FIG. 7 is a rear part of the flowchart for explaining the operation of the camera capable of blur correction according to the fourth embodiment of the present invention.

FIG. 8 is a flowchart for explaining the operation of the camera capable of blur correction according to the fifth embodiment of the present invention.

FIG. 9 is a flow chart for explaining the operation of the camera capable of blur correction according to the sixth embodiment of the present invention.

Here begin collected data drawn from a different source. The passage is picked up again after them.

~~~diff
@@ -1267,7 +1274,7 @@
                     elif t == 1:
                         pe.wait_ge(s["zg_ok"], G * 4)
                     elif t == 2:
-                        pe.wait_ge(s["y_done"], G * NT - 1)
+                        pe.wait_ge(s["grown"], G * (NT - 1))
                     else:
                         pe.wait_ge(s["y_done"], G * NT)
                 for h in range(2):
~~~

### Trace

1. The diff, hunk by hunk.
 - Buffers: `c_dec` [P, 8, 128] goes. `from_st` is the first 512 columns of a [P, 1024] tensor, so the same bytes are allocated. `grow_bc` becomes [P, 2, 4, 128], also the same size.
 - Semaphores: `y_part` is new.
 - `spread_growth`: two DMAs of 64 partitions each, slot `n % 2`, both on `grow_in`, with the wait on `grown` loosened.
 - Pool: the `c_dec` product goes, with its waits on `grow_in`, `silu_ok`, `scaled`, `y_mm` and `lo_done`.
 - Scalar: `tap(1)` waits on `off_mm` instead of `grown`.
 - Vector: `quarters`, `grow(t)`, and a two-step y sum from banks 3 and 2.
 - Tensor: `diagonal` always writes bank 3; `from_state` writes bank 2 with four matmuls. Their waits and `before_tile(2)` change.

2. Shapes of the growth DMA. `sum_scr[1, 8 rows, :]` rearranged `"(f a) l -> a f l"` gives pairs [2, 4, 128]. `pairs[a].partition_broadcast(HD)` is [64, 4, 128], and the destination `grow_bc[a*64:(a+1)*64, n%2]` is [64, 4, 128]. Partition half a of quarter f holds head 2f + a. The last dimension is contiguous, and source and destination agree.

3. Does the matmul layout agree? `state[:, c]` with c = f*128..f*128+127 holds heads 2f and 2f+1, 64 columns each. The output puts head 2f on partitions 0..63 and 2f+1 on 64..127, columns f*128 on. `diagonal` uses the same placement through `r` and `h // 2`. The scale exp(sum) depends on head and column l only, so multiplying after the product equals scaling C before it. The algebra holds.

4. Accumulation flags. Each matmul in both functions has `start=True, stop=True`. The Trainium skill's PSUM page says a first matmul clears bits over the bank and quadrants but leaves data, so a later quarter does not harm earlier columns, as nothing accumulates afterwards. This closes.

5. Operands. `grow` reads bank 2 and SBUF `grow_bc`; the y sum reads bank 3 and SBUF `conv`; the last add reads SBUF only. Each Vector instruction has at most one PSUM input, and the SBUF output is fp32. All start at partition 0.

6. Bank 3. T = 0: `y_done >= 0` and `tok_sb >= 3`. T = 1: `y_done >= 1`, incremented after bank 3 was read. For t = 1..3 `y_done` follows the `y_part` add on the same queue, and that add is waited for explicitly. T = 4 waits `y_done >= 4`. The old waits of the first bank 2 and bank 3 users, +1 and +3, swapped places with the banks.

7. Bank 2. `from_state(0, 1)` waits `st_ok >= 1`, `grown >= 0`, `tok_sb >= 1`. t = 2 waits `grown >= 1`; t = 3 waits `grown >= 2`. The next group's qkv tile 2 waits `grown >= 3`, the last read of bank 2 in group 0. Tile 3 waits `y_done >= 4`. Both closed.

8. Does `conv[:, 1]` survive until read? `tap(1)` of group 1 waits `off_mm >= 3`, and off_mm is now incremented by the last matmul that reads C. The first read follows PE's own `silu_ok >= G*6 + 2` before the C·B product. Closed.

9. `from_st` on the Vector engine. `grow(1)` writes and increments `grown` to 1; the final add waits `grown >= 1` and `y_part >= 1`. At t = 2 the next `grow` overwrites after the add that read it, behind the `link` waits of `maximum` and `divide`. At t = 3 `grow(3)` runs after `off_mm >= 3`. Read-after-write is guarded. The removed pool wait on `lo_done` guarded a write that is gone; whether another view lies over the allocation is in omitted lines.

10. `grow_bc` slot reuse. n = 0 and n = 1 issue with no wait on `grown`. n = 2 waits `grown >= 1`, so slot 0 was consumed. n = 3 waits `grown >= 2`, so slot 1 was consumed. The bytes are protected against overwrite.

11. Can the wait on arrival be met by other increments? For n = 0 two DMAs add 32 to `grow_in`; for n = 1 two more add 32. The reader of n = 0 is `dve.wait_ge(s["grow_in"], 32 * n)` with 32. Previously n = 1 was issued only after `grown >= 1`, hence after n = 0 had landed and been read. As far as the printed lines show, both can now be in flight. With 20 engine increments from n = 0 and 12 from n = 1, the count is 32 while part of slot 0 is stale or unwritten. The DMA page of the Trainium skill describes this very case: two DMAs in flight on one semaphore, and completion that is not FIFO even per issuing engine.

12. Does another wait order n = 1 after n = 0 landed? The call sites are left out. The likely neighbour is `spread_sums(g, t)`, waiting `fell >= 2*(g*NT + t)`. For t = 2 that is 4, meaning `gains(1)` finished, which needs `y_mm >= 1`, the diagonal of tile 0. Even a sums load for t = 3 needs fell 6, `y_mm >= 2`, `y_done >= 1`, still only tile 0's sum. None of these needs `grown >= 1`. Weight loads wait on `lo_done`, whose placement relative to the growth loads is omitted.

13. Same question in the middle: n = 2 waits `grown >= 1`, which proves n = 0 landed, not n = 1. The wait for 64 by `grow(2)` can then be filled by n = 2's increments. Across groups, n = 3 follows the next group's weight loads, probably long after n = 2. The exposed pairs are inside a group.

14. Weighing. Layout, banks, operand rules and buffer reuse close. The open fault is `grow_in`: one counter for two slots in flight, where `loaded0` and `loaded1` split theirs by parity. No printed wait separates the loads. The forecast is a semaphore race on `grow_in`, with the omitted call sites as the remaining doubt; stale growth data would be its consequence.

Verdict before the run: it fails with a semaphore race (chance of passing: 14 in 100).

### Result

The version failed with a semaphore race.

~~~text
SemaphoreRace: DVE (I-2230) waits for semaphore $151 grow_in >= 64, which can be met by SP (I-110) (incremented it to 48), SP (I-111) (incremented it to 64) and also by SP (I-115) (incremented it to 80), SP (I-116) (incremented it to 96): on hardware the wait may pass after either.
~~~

FIG. 10 is a diagram for explaining the necessity of controlling the power feeding means and the focal length changing means.

[Explanation of symbols]

DESCRIPTION OF SYMBOLS 1 ... Operation state determination means, 2 ... Shake correction photography mode setting means, 3 ... Camera control means, 4 ... Electric power feeding means, 5 ... Focal distance changing means, 6 ... Time measuring means, 7 ... Operation detecting means, 8 ... Hand shake detection Apparatus, 8X ... Camera shake detection apparatus (X), 8Y ... Camera shake detection apparatus (Y), 9 ... Focal length optical system, 11 ... Shake correction control means, 12 ... Shake correction apparatus drive means, 13 ... Shake correction apparatus, 14a ... first photometric means, 14b ... second photometric means, 15 ... distance measuring means, 16 ... 1RSW, 17 ... 2R
SW, 18 ... Focal length change instruction means, 19 ... Exposure means,
20 ... Film driving means, 21 ... Focal length information detecting means, 31 ... Lens barrel, 32 ... Photographing optical system, 33 ... Correction force transmission system, 34 ... Shake correction lens support frame, 41 ... Camera body, 42 ... Penta prism , 43 ... Quick return mirror, 44 ... Shutter device, 45 ... Film, 4
6 ... Screen mat, 47 ... Finder.

Claims (3)

[Claims] 1. A camera capable of compensating an image movement on an image plane based on a blur detected by a blur detecting means for detecting a blur of a camera, the camera being set to a blur correction mode for performing a blur correction. A shake correction mode setting means, a power saving mode setting means for setting the camera to a power saving mode for operating only the minimum functions when the camera is not used, and a power supply means for supplying power to the shake detecting means. And a focal length changing means for changing a photographing focal length, which starts power supply from the power supply means when the shake correction mode is set by the shake correction mode setting means in the power saving mode. In addition, the camera capable of blur correction is characterized in that the change of the focal length changing means is prohibited only for a predetermined time set in advance. 2. A camera capable of compensating an image movement on an image plane based on a blur detected by a blur detecting means for detecting a blur of a camera, the camera being set to a blur correction mode for performing a blur correction. A shake correction mode setting means, a power saving mode setting means for setting the camera to a power saving mode for operating only the minimum functions when the camera is not used, and a power supply means for supplying power to the shake detecting means. It comprises a focal length changing means for changing the photographing focal length and a time measuring means for measuring the time during which the photographing operation is not performed after the blur correction mode is set, and the output of the time measuring means exceeds the predetermined time. In this case, the shake correction mode is set to the power saving mode, and the power supply from the power supply means is reduced or stopped to set the focal length. A correctable camera characterized in that the distance changing means is driven to a predetermined focal length set in advance. 3. The predetermined focal length set in advance is
The camera according to claim 2, wherein the wide-angle end side is set to a side closer to the telephoto side than the wide-angle end side to the extent that blurring is not affected.